Git Internals (How Git Works Under the Hood)
This article explains Git internals with one goal: make Git predictable.
You are not expected to memorize commands or file paths. You are expected to understand how Git thinks.
Once this clicks, merge, rebase, reset, and recovery stop feeling scary.
The .git directory
The .git directory is the Git repository.
Everything Git knows about your project lives here.
Your working directory contains files.
The .git directory contains history.
If .git is deleted:
- all commits are lost
- all branches are lost
- Git cannot recover history
Your files may still exist, but Git tracking is permanently gone.
Important contents inside .git:
objects/→ actual datarefs/→ branch pointersHEAD→ current positionindex→ staging area
Git objects: how Git stores data
Git stores everything as objects. Objects are immutable.
This means:
- objects are never modified
- new objects are created instead
There are three core object types.
Blob objects (file content)
A blob stores only file content.
It does not store:
- file name
- directory location
- permissions
If two files have identical content, Git stores only one blob.
This is why Git is space efficient.
Tree objects (directory structure)
A tree represents a directory.
A tree maps:
- file names → blob objects
- subdirectories → other tree objects
Trees describe structure. Blobs describe content.
Together, they represent a snapshot.
Commit objects (snapshots)
A commit object represents a snapshot in time.
A commit contains:
- a pointer to a tree (the snapshot)
- parent commit(s)
- author and committer information
- commit message
A commit does not store files. It points to trees, which point to blobs.
This indirection is intentional.
Why commits are immutable
Every Git object is identified by a hash. The hash is calculated from the object content.
If anything inside the object changes:
- the hash changes
- Git treats it as a new object
This guarantees:
- history cannot be silently modified
- corruption is detectable
- commits are trustworthy
This is the foundation of Git safety.
Branches: just pointers
A branch is not a copy of code.

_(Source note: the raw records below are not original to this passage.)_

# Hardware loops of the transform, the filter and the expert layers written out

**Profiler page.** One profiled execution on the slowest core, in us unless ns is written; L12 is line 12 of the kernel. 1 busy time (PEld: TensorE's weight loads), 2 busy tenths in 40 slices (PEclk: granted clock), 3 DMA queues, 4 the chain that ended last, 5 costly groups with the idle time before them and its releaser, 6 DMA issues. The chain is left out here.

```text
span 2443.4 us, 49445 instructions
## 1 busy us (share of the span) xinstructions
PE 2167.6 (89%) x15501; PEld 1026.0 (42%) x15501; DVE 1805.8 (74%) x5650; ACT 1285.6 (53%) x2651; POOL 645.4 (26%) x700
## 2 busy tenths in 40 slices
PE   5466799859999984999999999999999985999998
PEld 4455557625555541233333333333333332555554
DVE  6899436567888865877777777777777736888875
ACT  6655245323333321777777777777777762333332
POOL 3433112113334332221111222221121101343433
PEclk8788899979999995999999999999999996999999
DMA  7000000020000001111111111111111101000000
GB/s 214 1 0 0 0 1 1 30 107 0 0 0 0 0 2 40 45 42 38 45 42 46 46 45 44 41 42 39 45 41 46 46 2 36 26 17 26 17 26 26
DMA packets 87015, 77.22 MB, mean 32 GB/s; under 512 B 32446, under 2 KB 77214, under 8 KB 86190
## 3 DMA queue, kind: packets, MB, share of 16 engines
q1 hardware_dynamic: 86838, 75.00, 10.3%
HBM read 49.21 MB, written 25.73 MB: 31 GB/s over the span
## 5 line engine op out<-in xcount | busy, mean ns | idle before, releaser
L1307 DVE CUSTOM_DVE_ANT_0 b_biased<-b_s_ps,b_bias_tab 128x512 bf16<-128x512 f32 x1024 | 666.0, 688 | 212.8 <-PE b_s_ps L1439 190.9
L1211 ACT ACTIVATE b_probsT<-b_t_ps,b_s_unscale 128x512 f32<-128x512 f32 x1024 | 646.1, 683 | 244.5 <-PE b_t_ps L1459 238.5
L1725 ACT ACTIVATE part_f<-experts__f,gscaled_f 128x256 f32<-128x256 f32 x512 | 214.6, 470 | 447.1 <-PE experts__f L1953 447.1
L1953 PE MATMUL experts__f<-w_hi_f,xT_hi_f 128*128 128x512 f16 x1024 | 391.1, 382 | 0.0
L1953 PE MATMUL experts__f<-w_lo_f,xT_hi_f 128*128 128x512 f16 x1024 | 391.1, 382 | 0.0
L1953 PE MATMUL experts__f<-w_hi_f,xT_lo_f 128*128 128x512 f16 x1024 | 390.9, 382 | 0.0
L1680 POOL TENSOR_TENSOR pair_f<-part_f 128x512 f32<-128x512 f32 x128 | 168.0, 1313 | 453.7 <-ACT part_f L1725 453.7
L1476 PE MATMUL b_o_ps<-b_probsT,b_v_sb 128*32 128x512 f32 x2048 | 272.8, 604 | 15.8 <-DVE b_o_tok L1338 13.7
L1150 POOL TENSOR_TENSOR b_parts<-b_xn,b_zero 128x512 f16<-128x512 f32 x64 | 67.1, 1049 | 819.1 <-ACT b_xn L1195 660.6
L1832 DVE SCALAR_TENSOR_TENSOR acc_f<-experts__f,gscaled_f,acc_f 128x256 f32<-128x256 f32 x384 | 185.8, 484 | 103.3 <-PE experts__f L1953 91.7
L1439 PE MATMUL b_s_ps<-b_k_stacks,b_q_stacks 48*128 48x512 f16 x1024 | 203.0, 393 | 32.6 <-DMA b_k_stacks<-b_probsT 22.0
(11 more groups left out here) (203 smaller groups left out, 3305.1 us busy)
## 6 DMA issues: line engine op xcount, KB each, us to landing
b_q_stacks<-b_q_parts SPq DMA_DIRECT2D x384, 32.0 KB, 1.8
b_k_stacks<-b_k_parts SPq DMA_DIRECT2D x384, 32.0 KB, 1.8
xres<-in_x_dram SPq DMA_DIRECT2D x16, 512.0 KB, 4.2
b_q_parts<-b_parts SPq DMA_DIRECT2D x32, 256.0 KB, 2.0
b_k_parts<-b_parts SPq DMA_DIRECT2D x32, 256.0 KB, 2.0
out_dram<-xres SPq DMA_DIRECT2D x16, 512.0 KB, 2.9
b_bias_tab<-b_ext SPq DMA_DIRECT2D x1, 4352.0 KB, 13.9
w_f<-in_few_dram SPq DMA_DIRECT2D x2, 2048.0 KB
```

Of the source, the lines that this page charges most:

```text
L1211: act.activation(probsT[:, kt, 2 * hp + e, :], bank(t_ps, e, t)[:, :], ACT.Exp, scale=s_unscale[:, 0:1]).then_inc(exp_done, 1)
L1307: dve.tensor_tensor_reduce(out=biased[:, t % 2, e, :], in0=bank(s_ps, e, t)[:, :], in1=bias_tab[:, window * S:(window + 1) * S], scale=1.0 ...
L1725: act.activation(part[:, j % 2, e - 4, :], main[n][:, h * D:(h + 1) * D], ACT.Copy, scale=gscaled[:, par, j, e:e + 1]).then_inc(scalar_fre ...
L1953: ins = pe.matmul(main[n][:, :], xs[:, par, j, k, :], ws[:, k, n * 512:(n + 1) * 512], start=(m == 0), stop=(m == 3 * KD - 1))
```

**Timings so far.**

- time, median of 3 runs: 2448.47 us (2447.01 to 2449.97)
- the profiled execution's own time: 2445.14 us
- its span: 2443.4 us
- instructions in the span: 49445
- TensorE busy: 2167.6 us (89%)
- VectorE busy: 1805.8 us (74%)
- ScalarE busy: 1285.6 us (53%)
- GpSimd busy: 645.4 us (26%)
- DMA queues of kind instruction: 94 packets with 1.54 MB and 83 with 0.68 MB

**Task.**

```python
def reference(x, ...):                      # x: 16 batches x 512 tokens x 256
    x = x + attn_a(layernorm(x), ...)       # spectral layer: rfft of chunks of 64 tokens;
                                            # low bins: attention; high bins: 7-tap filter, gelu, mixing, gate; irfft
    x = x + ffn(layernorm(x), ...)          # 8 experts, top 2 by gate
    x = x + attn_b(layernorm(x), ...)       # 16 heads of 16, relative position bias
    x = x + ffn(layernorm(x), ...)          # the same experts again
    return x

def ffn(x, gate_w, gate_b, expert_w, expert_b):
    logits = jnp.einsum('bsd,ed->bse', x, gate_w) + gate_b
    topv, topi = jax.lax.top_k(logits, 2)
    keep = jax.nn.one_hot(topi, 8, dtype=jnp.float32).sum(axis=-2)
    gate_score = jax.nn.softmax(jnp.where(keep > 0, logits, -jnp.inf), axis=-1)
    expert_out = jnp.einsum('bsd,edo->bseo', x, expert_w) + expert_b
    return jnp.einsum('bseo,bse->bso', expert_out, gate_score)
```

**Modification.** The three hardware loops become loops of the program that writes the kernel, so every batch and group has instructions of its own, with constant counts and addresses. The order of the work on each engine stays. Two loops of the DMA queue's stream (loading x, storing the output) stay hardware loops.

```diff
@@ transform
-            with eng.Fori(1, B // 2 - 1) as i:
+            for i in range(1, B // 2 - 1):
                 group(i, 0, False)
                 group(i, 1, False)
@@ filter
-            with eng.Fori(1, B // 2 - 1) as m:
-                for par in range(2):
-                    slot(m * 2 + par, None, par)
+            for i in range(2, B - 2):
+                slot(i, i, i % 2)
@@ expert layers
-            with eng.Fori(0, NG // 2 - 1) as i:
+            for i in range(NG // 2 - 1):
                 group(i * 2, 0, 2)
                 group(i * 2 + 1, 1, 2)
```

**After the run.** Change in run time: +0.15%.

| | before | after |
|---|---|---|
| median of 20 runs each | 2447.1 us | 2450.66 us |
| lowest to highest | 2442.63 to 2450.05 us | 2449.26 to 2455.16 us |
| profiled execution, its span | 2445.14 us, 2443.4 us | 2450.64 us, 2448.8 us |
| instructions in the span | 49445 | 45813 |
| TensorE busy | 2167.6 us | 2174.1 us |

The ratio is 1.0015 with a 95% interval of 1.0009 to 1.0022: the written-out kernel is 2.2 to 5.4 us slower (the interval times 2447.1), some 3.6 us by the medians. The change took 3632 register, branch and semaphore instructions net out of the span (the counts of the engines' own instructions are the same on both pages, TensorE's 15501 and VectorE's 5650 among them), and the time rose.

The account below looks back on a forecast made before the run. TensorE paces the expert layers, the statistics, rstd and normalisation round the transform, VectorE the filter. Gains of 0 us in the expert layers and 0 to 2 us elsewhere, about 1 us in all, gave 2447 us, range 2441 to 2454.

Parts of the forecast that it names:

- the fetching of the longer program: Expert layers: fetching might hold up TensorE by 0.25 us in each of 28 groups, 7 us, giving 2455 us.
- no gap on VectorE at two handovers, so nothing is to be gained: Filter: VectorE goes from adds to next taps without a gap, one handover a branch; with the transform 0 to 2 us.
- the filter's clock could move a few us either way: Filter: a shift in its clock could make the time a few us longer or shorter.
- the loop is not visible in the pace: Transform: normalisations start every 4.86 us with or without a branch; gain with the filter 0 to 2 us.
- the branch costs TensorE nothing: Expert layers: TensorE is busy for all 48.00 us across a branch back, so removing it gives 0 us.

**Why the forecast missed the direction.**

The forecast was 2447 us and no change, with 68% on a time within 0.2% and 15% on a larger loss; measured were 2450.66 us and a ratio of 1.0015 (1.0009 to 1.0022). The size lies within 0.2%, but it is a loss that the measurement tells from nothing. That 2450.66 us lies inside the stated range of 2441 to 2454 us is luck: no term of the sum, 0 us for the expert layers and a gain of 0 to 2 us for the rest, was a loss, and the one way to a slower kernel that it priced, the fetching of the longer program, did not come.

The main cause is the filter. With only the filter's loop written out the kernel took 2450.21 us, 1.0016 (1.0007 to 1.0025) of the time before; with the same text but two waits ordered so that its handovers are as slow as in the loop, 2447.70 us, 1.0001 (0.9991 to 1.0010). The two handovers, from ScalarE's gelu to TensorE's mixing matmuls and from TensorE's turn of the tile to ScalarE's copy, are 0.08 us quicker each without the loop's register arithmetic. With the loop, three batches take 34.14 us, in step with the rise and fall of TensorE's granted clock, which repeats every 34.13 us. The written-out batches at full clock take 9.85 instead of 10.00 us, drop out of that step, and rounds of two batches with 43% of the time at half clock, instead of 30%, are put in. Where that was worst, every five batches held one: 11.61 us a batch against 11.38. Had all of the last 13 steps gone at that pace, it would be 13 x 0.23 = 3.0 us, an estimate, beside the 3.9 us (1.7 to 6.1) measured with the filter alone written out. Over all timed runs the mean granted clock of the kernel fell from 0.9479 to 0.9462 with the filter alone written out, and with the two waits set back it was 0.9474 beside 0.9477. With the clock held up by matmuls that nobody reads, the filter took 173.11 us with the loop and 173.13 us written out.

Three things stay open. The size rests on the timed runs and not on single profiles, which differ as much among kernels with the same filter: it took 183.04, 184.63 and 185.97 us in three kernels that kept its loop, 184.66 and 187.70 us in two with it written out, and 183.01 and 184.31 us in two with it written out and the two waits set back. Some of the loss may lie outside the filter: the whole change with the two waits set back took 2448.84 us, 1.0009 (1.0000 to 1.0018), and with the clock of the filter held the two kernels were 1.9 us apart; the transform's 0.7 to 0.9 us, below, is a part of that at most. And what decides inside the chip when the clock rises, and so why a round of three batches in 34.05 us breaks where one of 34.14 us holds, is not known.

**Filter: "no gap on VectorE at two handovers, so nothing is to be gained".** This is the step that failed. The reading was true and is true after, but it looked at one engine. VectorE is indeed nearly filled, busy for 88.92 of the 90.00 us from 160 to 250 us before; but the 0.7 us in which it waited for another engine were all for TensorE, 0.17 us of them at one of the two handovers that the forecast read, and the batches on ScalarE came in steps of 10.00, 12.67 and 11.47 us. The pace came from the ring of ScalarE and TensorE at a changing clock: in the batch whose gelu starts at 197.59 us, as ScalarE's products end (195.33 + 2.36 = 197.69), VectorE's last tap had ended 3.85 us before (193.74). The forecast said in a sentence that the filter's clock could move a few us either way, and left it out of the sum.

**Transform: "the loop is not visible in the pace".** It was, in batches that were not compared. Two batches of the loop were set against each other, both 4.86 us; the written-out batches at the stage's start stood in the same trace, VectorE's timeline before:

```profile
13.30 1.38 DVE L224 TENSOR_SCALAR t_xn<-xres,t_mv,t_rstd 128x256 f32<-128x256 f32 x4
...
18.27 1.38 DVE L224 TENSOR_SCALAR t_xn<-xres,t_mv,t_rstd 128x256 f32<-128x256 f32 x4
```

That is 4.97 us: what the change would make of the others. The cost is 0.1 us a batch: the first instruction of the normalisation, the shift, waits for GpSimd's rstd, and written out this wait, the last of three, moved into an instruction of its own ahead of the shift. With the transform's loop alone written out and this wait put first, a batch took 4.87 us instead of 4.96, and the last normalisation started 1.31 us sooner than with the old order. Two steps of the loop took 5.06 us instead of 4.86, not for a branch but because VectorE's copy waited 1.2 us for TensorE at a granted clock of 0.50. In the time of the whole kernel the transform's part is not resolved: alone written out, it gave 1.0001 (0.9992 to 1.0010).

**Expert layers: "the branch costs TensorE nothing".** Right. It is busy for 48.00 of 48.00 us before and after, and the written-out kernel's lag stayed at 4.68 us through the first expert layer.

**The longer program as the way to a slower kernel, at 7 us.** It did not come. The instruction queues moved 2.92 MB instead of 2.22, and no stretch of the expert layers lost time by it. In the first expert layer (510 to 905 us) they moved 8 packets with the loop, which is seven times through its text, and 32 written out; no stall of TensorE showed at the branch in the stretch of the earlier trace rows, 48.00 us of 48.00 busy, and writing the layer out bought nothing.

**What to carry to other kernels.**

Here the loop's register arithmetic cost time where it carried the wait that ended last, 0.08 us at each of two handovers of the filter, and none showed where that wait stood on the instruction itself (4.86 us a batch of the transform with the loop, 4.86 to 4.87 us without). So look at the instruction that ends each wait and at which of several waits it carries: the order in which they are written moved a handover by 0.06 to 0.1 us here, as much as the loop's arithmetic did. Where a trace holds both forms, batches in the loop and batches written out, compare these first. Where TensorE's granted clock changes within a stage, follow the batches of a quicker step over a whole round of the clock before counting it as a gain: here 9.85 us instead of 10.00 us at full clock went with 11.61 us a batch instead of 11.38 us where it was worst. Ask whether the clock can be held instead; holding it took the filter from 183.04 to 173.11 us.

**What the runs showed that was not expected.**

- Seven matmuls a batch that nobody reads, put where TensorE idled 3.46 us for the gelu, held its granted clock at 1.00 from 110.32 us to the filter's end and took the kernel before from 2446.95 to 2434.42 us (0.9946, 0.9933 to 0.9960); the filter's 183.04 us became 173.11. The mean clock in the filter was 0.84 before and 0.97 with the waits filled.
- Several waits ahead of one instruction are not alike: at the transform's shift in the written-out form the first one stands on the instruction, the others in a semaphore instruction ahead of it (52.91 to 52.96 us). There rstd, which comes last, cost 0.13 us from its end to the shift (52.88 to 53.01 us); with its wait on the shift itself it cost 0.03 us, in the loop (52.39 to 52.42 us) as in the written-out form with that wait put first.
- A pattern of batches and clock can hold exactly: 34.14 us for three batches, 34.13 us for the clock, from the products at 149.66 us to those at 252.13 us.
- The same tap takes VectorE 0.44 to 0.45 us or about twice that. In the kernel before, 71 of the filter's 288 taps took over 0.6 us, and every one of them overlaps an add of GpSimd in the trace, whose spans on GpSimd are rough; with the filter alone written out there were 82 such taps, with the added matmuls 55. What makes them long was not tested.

A branch is a pointer to a commit.
When you create a branch:
- no files are duplicated
- no commits are copied
- only a pointer is created
When you commit:
- Git creates a new commit object
- the current branch pointer moves forward
Other branches are unaffected.
This is why branches are cheap and fast.
HEAD: where you are right now
HEAD represents your current position.
Usually:
HEAD→ branch → commit
This means:
- commits move the branch
- HEAD follows the branch
Detached HEAD explained
Detached HEAD means:
- HEAD points directly to a commit
- no branch points to that commit
You can:
- inspect files
- run builds
- experiment safely
But:
- new commits will be lost unless you create a branch
Detached HEAD is safe for inspection, not for long-term work.
The staging area (index)
The staging area is stored in .git/index.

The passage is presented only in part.